● **Your objective**:
Only the lines containing the string "gives" are needed; copy all of them from the listing.

● **Supplied records**:
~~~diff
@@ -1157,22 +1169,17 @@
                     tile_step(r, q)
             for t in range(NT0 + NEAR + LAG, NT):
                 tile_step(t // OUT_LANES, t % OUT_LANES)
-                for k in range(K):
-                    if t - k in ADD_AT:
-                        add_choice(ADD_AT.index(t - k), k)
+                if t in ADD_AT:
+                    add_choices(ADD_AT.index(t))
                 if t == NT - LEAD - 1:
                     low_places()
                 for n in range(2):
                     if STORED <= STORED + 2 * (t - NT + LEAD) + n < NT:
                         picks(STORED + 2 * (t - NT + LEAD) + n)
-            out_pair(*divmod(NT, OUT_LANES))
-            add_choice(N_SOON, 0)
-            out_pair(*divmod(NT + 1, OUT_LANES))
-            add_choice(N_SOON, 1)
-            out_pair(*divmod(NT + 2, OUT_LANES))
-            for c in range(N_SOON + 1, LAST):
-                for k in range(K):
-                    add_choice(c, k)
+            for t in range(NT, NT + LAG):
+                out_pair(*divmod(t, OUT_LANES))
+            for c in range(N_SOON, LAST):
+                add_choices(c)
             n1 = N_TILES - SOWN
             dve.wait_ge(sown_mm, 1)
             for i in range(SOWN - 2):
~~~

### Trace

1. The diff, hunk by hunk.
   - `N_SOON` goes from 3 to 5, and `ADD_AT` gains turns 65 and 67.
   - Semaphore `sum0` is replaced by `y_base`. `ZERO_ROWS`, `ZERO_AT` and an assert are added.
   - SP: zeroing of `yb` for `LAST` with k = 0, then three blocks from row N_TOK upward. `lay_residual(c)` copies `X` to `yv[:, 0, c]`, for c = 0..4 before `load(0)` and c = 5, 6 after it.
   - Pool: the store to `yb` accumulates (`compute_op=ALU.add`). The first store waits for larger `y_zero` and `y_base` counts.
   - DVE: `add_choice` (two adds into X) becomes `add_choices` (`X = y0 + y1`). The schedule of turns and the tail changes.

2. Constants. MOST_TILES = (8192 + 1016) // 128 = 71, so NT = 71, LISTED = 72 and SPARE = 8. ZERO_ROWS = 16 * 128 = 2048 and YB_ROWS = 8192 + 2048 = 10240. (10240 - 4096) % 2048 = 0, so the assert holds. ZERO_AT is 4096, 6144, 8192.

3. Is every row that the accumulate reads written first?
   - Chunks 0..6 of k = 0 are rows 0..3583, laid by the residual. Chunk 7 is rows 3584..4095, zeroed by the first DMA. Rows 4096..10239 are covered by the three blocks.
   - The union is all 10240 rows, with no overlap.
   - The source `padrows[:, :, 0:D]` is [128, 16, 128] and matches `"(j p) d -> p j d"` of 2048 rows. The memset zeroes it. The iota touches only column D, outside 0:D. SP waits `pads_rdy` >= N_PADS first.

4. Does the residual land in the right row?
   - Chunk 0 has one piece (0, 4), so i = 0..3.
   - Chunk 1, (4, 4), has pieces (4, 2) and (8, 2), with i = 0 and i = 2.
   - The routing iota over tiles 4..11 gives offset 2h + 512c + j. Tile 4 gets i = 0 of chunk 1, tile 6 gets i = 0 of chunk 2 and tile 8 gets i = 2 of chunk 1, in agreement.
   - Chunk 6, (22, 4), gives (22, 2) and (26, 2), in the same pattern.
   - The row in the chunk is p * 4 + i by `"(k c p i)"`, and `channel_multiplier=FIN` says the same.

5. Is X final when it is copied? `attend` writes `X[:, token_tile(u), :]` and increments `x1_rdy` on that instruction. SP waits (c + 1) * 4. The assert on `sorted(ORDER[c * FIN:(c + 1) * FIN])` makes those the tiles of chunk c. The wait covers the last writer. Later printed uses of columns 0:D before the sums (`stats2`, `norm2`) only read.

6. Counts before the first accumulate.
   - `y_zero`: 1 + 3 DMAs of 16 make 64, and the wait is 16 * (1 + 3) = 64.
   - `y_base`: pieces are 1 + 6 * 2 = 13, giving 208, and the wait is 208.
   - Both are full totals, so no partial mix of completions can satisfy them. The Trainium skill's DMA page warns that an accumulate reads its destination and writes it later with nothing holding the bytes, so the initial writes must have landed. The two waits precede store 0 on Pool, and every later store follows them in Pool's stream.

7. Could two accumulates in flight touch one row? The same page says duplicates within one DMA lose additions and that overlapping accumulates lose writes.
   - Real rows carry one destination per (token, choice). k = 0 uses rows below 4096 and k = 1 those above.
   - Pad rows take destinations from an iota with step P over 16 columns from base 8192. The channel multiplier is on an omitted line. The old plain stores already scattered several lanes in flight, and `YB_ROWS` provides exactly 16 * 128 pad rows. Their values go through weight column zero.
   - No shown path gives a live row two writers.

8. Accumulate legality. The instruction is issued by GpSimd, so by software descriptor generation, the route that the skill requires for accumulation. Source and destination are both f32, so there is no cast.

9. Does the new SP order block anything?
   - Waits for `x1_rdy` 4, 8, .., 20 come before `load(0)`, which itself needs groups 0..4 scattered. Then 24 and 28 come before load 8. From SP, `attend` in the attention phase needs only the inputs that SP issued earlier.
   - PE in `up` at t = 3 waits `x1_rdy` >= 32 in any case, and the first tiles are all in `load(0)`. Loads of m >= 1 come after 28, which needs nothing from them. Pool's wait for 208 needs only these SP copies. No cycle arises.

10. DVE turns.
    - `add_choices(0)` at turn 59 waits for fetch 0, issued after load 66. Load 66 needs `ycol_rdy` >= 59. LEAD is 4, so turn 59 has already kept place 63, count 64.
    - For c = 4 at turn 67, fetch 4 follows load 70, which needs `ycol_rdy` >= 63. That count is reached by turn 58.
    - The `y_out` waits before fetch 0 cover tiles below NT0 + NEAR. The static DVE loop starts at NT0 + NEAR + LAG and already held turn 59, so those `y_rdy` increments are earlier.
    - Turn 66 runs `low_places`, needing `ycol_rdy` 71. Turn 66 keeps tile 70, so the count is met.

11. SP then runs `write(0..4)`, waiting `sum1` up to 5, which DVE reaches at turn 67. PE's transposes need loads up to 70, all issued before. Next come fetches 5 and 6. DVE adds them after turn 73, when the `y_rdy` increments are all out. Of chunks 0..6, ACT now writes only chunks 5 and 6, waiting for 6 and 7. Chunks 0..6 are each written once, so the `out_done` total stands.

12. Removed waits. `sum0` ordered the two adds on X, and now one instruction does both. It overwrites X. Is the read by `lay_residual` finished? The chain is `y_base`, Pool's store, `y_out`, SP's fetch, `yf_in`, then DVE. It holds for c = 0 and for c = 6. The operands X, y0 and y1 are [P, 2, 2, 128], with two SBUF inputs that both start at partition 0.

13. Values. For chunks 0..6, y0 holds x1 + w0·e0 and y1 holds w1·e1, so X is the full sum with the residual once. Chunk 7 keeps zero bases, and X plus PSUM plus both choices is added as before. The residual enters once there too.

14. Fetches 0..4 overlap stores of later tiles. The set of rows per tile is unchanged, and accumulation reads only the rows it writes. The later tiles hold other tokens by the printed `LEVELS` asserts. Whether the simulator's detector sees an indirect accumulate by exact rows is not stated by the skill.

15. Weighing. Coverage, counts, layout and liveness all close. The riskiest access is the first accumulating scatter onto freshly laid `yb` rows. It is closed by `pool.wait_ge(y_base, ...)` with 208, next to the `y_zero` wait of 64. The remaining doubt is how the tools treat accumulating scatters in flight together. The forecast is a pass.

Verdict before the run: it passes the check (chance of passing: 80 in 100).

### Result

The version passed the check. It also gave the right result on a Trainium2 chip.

● **Output for this task**:
   - The routing iota over tiles 4..11 gives offset 2h + 512c + j. Tile 4 gets i = 0 of chunk 1, tile 6 gets i = 0 of chunk 2 and tile 8 gets i = 2 of chunk 1, in agreement.
   - Chunk 6, (22, 4), gives (22, 2) and (26, 2), in the same pattern.
   - No shown path gives a live row two writers.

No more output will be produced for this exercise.